Une étude fait le lien entre les nitrates dans l’eau et un risque de démence


Une étude publiée en décembre 2025 dans la revue Alzheimer’s & Dementia révèle que des niveaux de nitrates aussi faibles que 5 mg/L pourraient accroître le risque de démence. Menée sur plus de 54 000 adultes danois suivis jusqu’à 27 ans, cette recherche questionne les seuils réglementaires en vigueur aux États-Unis et en Europe, fixés respectivement à 10 et 50 mg/L. Les auteurs appellent les autorités à réexaminer ces limites face à une exposition chronique de faible intensité.

« C’est la première fois que les nitrates présents dans l’eau potable sont associés à la démence », affirme la docteure Nicola Bondonno. Les nitrates issus des légumes semblent protecteurs grâce aux antioxydants qui favorisent la production d’oxyde nitrique et freinent la formation de N-nitrosamines. Dans l’eau ou la viande transformée, ces garde fous disparaissent. Comme le rapporte The Epoch Times, la professeure Hope Barkoukis rappelle que 80 % de l’exposition provient des végétaux et que, chez l’adulte, l’acidité gastrique limite en principe les effets délétères.
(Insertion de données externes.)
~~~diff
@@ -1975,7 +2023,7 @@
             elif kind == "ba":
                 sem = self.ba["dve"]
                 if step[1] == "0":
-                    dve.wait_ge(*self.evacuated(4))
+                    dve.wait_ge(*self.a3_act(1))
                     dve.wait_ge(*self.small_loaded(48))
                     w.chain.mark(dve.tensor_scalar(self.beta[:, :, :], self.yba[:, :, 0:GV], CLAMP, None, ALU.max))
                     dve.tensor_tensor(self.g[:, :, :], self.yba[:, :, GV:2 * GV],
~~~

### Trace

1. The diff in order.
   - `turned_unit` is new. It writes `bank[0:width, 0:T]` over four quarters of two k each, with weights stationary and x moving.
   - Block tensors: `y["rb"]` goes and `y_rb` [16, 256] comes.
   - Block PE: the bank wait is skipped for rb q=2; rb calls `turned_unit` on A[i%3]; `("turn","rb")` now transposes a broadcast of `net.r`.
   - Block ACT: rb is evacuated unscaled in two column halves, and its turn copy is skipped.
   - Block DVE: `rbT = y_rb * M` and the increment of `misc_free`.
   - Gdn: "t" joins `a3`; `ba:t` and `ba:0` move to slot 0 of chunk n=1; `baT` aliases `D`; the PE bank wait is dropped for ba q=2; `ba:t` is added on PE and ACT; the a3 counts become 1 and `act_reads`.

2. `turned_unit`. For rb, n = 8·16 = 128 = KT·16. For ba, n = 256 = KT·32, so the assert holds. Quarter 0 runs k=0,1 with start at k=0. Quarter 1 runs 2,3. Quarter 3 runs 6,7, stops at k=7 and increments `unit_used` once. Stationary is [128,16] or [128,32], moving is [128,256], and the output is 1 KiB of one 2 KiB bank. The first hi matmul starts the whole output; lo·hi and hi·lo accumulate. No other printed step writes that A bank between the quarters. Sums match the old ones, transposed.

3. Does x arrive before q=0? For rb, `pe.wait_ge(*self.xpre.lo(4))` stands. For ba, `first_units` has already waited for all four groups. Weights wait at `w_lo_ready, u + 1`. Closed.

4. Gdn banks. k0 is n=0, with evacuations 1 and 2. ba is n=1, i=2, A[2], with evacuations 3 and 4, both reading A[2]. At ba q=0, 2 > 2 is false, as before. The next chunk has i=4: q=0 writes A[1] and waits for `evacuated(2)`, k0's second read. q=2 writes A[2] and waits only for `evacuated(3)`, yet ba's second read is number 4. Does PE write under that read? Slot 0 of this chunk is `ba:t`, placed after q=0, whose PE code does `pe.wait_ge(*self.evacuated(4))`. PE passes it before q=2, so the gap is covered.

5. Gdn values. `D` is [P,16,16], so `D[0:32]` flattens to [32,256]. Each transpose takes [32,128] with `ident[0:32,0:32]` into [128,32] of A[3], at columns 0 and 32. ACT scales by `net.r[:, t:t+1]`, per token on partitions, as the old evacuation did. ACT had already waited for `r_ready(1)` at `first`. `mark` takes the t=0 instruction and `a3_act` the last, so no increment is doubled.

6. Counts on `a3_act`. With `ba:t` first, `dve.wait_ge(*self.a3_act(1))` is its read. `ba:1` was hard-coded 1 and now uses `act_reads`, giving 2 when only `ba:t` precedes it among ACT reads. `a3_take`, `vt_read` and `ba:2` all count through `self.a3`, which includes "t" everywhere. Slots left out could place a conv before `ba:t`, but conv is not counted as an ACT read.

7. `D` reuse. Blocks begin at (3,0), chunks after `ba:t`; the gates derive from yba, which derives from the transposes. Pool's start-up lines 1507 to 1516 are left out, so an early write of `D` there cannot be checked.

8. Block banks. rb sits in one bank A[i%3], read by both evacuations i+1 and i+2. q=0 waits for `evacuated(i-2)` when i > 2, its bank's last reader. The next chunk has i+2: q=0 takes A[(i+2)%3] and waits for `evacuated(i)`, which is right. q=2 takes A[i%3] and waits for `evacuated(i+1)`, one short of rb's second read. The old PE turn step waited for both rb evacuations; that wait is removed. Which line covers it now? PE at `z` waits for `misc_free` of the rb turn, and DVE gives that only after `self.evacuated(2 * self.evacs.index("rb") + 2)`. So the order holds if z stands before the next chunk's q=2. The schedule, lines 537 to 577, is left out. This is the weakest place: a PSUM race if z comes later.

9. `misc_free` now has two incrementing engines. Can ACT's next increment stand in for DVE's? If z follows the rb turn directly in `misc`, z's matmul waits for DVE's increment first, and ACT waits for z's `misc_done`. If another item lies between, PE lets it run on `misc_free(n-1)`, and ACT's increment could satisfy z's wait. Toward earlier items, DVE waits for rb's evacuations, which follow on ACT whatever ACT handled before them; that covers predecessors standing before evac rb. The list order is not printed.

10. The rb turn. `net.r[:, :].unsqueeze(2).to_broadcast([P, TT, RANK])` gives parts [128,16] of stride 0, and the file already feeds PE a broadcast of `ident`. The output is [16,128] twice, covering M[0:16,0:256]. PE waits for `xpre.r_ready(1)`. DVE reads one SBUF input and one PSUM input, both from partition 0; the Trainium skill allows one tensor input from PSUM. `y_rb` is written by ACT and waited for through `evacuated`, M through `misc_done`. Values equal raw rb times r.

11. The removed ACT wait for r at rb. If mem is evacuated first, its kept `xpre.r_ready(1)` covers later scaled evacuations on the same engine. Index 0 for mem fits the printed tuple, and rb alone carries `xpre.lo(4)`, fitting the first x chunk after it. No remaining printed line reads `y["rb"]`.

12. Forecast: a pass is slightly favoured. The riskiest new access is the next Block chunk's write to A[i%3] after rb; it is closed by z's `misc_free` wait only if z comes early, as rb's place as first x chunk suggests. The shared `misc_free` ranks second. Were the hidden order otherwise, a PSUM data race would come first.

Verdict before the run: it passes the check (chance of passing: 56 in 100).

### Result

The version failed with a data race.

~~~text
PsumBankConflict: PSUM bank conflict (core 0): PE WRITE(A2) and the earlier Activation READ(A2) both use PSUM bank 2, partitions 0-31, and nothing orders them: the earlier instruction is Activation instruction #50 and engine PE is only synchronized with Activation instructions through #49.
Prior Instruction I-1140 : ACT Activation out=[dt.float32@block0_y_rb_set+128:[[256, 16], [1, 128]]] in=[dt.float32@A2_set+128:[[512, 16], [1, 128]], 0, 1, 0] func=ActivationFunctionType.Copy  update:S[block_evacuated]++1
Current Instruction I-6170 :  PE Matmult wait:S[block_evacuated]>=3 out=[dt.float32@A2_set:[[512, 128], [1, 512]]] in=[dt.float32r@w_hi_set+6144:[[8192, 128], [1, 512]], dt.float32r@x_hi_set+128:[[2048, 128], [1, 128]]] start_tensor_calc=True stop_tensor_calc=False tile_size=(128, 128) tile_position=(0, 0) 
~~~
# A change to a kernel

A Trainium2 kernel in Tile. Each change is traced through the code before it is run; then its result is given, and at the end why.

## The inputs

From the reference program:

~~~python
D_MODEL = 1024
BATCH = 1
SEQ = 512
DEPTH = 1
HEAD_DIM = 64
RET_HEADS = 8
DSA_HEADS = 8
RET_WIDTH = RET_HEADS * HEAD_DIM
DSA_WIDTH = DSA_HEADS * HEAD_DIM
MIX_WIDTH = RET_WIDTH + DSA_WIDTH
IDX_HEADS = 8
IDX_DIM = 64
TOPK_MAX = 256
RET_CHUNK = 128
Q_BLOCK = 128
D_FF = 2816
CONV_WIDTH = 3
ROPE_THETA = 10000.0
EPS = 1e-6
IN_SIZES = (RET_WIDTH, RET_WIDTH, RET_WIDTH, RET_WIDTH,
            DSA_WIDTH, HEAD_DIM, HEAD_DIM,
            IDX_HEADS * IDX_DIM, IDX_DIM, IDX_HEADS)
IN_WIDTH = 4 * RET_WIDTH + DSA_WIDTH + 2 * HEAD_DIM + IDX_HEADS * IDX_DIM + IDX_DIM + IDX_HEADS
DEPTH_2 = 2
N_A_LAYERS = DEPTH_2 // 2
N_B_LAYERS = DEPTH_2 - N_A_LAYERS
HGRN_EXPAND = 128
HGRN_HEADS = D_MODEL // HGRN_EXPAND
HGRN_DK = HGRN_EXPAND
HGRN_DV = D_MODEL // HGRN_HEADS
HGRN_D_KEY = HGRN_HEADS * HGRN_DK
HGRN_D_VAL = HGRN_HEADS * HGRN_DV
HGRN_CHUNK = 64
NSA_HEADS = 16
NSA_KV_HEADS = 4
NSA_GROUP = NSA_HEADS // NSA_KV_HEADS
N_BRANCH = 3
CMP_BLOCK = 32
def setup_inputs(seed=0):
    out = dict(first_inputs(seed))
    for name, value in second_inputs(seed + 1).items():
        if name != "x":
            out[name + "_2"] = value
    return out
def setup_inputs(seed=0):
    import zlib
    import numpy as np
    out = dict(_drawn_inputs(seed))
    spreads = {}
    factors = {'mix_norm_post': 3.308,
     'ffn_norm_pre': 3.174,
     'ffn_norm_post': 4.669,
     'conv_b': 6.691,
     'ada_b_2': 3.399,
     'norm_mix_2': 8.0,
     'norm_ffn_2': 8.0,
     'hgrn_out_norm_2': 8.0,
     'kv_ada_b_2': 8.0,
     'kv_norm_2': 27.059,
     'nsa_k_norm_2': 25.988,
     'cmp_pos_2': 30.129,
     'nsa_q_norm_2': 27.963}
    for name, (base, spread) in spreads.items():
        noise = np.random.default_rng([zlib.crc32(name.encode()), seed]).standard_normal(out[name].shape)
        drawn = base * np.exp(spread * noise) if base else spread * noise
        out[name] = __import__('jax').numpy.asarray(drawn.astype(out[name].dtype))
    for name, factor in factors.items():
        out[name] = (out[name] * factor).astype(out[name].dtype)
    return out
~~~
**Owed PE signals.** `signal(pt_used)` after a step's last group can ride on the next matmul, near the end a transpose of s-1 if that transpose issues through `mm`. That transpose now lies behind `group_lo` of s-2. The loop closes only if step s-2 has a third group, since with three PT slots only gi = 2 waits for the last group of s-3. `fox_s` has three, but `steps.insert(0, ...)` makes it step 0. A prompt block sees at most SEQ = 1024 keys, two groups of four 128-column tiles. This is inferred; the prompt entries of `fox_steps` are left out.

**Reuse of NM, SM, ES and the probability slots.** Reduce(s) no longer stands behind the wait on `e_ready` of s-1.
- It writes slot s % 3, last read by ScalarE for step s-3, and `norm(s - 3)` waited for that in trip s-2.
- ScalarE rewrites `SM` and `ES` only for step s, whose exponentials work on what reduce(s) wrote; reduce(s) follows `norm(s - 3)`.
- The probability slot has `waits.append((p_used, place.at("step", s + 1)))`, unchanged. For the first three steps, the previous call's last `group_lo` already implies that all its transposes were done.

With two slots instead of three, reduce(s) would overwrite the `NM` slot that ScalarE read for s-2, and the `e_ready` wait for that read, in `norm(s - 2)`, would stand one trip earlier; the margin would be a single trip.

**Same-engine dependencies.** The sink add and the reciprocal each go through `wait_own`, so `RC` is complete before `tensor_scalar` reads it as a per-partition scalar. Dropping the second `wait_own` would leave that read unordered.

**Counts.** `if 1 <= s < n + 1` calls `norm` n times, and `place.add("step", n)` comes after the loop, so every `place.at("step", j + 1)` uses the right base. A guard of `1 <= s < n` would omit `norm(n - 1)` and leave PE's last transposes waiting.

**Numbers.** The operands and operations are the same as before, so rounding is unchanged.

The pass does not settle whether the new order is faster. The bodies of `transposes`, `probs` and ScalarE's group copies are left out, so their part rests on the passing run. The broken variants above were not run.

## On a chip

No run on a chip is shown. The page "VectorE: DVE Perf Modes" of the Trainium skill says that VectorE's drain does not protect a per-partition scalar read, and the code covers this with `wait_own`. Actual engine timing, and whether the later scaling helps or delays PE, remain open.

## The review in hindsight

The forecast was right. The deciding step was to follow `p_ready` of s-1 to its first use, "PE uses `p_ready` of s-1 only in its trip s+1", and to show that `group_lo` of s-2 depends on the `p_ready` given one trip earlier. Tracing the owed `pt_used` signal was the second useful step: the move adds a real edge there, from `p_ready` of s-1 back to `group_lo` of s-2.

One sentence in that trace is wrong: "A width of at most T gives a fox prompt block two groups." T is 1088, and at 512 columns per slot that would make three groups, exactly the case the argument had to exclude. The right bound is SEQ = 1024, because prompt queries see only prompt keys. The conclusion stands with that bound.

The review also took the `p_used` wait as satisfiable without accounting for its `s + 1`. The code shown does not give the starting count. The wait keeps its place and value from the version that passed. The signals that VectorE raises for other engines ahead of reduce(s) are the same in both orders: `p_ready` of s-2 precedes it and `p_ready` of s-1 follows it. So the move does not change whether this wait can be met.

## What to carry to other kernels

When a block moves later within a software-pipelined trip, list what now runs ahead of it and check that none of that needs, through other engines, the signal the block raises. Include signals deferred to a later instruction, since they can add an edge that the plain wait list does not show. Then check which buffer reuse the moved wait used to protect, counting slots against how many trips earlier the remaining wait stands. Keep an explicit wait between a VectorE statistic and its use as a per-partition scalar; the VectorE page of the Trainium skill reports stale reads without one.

À 5 mg/L, le risque de démence augmenterait de 12 à 16 % par rapport à une eau très faiblement chargée. L’étude reste observationnelle et ne prouve pas un lien de cause à effet. « Cependant, nos résultats suggèrent que les autorités réglementaires devraient réexaminer les limites actuelles et mieux comprendre les effets d’une exposition prolongée à de faibles doses sur la santé cérébrale », insiste Nicola Bondonno. Sans céder à la panique, les chercheurs recommandent d’analyser l’eau utilisée pour les nourrissons et de privilégier une alimentation riche en légumes et pauvre en viandes transformées.